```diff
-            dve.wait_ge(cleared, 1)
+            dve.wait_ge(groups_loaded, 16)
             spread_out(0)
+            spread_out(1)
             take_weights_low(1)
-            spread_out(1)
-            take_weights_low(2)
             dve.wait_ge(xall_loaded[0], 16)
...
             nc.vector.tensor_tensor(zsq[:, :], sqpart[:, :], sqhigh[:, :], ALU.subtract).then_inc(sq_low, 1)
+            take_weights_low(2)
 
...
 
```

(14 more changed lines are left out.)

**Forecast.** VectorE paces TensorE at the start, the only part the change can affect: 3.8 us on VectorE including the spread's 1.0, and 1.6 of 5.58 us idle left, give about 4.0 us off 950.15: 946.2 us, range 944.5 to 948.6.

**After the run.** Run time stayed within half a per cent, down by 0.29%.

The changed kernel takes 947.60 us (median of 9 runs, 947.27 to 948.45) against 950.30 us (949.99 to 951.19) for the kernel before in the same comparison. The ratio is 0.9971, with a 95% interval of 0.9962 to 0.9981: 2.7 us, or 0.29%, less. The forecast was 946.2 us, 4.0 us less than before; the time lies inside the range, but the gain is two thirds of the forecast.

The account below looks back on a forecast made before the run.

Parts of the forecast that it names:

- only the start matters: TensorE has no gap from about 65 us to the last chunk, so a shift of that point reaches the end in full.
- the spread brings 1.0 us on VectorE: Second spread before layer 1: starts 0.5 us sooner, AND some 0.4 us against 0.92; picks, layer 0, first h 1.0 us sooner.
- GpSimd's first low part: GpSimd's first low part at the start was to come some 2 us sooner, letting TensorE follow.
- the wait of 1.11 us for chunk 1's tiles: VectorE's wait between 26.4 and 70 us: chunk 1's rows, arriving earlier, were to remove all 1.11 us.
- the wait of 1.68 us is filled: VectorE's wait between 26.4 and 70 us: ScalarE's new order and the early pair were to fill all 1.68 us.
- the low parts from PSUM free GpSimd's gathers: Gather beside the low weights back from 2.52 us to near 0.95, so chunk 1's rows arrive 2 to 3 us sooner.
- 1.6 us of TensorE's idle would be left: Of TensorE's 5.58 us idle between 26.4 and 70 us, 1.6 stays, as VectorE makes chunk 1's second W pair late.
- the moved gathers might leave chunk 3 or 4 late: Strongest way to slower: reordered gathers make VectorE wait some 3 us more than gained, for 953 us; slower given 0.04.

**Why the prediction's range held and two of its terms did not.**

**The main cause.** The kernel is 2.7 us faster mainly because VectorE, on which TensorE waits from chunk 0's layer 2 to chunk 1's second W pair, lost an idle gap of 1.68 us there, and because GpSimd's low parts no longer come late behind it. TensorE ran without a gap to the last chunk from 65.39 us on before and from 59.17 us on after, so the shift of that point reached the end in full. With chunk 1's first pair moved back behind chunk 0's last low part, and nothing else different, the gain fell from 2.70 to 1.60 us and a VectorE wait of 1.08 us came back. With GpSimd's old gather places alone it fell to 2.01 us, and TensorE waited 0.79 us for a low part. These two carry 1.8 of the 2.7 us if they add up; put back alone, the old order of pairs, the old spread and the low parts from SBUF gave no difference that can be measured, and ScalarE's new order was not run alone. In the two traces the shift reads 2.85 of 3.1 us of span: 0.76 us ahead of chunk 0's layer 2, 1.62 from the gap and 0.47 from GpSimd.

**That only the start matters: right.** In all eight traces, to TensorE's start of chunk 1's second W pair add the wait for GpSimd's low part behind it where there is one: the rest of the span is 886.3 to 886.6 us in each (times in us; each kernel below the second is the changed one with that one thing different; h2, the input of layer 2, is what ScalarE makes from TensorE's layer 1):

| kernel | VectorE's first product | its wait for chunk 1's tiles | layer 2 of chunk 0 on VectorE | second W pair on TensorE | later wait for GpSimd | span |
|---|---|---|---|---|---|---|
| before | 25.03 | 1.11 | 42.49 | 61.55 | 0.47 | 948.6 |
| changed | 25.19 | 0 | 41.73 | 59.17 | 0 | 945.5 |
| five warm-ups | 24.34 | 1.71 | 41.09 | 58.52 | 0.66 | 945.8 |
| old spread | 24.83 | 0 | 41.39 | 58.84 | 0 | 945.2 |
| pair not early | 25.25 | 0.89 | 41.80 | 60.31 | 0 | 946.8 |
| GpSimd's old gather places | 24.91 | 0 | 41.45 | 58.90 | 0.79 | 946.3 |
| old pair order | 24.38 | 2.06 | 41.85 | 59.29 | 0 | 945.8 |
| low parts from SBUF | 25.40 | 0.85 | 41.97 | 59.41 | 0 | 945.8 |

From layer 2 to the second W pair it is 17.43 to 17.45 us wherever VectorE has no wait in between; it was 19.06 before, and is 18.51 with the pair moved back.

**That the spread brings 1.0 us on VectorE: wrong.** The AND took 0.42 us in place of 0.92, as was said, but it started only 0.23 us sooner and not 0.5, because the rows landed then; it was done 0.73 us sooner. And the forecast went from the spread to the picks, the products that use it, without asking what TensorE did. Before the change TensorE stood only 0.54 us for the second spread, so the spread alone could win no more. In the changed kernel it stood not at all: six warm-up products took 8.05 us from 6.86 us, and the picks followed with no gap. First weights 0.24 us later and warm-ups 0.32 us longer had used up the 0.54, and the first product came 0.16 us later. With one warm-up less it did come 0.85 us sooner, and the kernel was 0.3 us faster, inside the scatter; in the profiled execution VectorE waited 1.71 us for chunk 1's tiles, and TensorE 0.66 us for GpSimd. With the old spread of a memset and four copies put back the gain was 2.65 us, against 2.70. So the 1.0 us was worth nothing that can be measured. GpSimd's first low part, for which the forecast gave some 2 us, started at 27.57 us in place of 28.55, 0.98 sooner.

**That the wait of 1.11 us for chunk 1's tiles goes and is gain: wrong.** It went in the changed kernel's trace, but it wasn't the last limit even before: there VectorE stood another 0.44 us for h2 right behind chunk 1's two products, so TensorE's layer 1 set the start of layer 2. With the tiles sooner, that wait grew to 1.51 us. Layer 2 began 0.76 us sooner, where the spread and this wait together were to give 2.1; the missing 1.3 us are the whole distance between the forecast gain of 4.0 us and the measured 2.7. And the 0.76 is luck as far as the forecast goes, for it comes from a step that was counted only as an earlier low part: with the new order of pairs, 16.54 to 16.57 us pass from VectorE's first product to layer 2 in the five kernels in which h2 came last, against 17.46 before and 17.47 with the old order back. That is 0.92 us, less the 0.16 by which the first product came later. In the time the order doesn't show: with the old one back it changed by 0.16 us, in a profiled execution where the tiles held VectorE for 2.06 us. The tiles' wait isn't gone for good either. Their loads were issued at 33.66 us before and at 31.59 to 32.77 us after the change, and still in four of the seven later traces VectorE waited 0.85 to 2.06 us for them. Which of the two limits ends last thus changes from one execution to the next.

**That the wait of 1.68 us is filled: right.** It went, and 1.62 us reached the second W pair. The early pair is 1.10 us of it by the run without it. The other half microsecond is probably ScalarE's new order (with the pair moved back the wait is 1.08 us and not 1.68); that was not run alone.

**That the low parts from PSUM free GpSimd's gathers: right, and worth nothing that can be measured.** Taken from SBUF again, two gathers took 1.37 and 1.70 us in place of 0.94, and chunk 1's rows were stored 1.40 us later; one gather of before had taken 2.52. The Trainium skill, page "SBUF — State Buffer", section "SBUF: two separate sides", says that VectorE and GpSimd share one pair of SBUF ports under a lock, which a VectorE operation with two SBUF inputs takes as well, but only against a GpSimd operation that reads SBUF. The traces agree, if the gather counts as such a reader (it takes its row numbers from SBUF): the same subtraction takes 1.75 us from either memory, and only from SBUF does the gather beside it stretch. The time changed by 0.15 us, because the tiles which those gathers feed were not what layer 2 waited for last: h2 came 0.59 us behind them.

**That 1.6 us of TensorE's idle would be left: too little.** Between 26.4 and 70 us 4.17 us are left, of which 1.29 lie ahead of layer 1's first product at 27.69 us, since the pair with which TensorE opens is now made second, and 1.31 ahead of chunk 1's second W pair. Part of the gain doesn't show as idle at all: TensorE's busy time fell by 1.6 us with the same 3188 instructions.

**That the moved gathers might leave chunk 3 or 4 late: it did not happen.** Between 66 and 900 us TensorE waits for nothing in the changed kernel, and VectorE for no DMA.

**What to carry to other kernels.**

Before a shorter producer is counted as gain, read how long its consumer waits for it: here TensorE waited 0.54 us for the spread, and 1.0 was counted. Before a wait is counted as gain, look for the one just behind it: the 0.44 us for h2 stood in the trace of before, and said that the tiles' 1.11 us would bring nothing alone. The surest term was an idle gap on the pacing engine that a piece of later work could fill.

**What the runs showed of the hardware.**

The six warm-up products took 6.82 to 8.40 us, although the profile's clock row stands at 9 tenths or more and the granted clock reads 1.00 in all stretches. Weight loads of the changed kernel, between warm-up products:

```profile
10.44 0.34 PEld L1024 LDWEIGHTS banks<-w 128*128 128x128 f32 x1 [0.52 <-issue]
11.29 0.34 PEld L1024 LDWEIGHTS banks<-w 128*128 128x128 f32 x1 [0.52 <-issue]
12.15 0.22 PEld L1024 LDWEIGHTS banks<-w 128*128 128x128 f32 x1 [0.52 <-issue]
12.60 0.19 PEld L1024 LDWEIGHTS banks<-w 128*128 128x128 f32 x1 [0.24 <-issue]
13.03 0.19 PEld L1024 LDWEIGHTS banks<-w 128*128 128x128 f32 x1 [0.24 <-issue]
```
******
— Task objective —
In the entries above, find the line holding "Parts of the" and the line holding "terms did not.**", then retype exactly those two lines and every line between them, and nothing else.

— Written answer —
Parts of the forecast that it names:

- only the start matters: TensorE has no gap from about 65 us to the last chunk, so a shift of that point reaches the end in full.
- the spread brings 1.0 us on VectorE: Second spread before layer 1: starts 0.5 us sooner, AND some 0.4 us against 0.92; picks, layer 0, first h 1.0 us sooner.
- GpSimd's first low part: GpSimd's first low part at the start was to come some 2 us sooner, letting TensorE follow.
- the wait of 1.11 us for chunk 1's tiles: VectorE's wait between 26.4 and 70 us: chunk 1's rows, arriving earlier, were to remove all 1.11 us.
- the wait of 1.68 us is filled: VectorE's wait between 26.4 and 70 us: ScalarE's new order and the early pair were to fill all 1.68 us.
- the low parts from PSUM free GpSimd's gathers: Gather beside the low weights back from 2.52 us to near 0.95, so chunk 1's rows arrive 2 to 3 us sooner.
- 1.6 us of TensorE's idle would be left: Of TensorE's 5.58 us idle between 26.4 and 70 us, 1.6 stays, as VectorE makes chunk 1's second W pair late.
- the moved gathers might leave chunk 3 or 4 late: Strongest way to slower: reordered gathers make VectorE wait some 3 us more than gained, for 953 us; slower given 0.04.

**Why the prediction's range held and two of its terms did not.**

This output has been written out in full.